Steve September 19, 2020
controlling-a-broken-super-nintendo-with-midi

A Super Nintendo that has trouble showing sprites doesn’t make for a very good game system. As it turns out, Super Mario World is a lot less fun when the titular hero is invisible. So it’s no surprise that [jwotto] ended up tossing this partially functional SNES into the parts bin a few years back.

But he recently came up with a project that may actually benefit from its unusual graphical issues; turning the glitched console into a circuit bent video synthesizer. The system was already displaying corrupted visuals, so [jwotto] figured he’d just help things along by poking around inside and identifying pins that created interesting visual effects when shorted out.

Installing the new electronics into the SNES.
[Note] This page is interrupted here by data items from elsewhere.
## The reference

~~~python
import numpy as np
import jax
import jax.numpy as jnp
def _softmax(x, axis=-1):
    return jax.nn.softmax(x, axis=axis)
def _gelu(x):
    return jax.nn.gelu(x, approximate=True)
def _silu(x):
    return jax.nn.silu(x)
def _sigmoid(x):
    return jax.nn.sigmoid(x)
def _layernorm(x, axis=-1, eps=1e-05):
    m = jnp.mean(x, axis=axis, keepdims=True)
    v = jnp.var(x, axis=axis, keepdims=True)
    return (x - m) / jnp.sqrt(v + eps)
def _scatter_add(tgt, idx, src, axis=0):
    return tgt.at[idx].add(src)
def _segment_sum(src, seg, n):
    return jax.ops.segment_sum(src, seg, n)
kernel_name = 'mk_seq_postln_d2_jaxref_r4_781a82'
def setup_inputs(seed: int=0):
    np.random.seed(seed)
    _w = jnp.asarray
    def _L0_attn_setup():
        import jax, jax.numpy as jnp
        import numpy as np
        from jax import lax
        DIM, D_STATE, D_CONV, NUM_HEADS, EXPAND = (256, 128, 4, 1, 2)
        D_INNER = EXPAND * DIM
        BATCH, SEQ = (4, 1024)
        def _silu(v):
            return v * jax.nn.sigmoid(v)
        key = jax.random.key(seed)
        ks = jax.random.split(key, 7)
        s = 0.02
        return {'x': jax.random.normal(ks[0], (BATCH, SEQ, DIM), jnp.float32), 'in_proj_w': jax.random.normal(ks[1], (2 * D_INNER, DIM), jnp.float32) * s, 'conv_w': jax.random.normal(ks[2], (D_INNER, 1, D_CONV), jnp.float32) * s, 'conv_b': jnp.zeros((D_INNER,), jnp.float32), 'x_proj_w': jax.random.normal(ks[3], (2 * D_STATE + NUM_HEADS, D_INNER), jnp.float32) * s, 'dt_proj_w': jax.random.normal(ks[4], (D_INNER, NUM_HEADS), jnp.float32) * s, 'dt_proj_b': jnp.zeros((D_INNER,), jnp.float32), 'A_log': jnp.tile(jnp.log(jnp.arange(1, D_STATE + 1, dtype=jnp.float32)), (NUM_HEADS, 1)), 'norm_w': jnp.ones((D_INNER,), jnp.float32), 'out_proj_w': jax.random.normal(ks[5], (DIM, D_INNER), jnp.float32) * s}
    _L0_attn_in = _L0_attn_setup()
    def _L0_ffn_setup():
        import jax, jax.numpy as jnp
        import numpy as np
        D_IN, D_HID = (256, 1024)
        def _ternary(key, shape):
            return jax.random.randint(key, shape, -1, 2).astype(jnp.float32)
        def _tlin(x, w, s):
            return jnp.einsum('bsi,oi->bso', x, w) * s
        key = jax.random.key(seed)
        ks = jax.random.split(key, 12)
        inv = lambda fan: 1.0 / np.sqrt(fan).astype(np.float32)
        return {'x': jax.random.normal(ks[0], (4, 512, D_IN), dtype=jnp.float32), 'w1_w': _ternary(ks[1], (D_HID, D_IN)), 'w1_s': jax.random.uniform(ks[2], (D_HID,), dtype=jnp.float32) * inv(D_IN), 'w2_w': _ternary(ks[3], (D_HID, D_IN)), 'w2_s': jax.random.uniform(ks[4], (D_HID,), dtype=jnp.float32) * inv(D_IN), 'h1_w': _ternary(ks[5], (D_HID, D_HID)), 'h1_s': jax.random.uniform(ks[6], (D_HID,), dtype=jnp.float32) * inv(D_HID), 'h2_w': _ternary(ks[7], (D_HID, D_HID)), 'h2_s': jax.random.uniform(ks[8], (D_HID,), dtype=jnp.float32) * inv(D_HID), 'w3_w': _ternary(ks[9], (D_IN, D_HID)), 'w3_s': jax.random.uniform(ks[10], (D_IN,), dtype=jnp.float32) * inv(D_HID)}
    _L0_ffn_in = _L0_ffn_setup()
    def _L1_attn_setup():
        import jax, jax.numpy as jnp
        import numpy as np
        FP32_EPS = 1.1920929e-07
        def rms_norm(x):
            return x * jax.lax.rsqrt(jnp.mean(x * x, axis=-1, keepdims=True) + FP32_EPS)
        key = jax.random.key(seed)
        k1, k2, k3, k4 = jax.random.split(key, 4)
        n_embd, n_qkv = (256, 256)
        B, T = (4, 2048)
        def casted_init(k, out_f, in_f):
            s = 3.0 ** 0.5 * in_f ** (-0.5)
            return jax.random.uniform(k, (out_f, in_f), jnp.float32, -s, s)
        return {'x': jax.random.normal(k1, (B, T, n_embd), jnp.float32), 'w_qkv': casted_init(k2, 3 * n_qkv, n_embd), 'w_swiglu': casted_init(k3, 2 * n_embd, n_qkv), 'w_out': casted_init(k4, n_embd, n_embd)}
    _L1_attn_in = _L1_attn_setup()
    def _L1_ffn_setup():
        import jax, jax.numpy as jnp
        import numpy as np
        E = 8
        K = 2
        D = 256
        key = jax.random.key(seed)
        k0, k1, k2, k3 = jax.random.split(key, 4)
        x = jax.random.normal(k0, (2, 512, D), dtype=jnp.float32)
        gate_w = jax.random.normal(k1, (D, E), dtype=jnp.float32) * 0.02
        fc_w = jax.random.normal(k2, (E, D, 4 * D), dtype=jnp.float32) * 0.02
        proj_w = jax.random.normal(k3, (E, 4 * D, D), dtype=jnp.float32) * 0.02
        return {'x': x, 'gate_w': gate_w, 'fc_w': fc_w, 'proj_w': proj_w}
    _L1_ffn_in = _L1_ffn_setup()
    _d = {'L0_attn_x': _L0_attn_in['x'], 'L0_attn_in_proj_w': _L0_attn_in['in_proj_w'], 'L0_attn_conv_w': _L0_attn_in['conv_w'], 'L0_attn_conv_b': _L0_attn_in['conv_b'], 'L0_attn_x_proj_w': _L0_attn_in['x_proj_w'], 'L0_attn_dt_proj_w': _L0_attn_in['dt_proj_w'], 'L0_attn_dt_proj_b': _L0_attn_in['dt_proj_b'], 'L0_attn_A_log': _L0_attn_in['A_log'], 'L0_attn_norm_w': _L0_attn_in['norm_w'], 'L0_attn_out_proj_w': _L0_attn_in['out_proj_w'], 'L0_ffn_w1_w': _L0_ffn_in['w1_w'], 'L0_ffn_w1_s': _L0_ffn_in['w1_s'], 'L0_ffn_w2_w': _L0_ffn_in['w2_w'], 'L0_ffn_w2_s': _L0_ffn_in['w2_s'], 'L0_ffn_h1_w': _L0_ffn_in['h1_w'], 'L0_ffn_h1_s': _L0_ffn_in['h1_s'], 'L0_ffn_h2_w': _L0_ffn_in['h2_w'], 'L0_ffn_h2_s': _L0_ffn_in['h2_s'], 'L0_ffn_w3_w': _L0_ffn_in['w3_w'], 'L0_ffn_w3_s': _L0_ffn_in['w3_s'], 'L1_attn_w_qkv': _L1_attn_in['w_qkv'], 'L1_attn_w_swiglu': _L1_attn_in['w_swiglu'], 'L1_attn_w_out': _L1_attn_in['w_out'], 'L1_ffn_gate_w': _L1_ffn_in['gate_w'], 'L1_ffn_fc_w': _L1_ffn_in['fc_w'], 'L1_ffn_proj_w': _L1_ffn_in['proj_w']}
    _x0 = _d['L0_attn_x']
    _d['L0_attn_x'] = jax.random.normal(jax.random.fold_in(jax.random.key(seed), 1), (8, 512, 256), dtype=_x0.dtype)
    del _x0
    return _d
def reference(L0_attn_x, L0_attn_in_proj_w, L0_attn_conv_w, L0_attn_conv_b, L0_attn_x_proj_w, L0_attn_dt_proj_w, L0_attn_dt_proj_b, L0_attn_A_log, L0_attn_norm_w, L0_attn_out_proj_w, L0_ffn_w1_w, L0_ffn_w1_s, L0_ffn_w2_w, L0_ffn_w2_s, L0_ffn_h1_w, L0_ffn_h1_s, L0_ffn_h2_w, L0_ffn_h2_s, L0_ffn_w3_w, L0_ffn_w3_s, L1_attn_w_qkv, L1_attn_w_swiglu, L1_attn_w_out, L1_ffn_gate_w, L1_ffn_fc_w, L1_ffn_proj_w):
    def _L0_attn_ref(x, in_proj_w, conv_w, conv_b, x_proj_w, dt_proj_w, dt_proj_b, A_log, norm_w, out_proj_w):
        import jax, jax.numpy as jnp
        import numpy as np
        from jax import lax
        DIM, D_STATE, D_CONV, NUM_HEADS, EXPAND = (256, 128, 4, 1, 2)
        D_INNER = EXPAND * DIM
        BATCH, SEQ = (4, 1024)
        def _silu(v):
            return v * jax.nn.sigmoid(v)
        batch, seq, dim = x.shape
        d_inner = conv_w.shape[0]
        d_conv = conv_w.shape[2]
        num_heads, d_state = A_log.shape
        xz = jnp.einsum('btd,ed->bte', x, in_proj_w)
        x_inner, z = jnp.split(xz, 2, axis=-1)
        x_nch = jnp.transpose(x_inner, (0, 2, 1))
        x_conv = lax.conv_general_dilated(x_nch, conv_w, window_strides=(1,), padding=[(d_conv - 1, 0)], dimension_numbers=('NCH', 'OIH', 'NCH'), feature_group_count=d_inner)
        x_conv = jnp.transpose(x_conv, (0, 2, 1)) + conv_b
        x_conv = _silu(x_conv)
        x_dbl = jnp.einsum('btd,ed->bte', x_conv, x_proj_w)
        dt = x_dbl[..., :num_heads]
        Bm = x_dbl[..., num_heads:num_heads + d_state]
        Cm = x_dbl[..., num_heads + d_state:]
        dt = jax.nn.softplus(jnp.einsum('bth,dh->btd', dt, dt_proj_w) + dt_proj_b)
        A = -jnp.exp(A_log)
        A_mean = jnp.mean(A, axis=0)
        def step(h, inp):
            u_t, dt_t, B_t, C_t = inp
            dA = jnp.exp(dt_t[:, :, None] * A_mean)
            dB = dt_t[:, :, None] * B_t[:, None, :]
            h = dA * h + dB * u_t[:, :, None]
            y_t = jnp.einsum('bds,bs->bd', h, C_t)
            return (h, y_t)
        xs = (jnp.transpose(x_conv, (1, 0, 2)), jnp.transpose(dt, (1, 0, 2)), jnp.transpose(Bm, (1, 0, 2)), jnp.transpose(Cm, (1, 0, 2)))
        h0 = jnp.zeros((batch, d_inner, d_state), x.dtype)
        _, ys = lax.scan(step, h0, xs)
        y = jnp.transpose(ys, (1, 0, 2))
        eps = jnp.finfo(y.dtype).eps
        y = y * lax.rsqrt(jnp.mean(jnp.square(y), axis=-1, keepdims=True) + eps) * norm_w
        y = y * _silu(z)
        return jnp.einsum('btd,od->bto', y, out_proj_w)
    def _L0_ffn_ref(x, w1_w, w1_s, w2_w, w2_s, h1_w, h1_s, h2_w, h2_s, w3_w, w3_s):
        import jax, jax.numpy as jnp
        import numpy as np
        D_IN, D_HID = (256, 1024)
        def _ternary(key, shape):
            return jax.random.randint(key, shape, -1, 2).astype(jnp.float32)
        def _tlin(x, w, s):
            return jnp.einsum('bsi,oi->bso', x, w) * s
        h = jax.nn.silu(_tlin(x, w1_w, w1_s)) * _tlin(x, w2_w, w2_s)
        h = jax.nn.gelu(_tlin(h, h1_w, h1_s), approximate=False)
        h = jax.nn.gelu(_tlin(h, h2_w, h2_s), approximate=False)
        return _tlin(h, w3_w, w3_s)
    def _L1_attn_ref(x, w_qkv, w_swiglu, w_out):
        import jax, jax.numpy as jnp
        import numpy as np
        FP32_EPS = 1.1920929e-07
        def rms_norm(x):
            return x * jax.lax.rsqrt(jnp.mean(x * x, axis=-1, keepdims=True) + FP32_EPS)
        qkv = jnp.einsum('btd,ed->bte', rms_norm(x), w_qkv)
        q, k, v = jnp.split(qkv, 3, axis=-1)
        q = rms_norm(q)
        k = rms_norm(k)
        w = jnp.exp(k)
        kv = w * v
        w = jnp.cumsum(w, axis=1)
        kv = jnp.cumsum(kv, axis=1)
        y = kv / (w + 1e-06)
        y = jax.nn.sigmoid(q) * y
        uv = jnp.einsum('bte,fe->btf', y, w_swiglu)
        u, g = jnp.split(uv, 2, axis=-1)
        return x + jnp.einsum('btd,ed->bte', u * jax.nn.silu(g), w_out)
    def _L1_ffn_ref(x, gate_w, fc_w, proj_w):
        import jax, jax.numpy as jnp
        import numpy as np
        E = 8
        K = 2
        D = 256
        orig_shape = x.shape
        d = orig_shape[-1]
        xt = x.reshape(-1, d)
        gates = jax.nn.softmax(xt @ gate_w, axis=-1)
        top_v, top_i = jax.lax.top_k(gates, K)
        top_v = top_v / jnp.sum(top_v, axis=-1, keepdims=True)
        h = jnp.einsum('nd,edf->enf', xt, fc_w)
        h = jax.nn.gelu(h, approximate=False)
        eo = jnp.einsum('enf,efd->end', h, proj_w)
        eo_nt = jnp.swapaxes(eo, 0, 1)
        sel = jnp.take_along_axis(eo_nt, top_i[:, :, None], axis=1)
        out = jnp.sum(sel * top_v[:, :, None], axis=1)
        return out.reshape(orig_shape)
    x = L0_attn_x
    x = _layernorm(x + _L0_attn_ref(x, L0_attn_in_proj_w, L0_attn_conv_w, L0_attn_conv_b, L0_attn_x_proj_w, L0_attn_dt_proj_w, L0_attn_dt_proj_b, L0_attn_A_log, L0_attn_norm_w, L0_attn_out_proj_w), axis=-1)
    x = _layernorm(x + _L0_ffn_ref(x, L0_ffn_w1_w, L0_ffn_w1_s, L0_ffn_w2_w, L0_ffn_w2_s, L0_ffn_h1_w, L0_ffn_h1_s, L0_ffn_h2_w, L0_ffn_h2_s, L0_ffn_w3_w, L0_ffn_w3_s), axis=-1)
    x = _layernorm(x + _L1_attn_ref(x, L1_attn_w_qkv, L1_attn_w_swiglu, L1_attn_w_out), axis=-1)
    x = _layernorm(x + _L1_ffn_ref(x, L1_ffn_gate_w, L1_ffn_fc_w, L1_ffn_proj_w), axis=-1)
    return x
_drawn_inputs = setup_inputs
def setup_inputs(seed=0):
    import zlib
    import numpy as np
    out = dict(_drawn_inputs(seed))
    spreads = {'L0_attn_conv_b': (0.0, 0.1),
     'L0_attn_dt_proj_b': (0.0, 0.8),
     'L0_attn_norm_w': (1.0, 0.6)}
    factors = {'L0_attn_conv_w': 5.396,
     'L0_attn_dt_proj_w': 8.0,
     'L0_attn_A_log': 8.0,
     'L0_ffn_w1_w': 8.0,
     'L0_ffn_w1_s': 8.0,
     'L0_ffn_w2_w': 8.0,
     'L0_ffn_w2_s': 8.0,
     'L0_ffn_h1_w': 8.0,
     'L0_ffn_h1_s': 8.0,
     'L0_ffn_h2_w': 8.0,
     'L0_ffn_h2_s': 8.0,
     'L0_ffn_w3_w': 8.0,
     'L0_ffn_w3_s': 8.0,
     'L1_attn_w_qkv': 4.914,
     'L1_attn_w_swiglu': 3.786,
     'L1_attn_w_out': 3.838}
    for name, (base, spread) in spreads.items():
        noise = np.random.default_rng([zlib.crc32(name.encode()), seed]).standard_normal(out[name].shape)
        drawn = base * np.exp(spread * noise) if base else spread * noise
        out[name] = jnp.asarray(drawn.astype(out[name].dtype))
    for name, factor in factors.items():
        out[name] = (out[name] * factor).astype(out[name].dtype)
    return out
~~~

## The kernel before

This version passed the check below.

Once he mapped out the pins, he wired them all up to a transistor switching board that he’d come up with for a previous project. That would let an Arduino short out the pins on command while still keeping the microcontroller relatively isolated from the SNES. Then it was just a matter of writing some code that would fire off the transistors based on MIDI input.

The end result is a SNES that creates visual glitches along with the music, which [jwotto] can hook up to a projector when he does live shows. A particularly neat feature is that each game responds in its own way, so he can swap out the cartridge to show completely different visuals without having to change any of the MIDI sequencing.

A project like this serves as a nice introduction to both circuit bending and MIDI hacking for anyone looking to get their digital feet wet, and should pair nicely with the MIDI Game Boy Advance.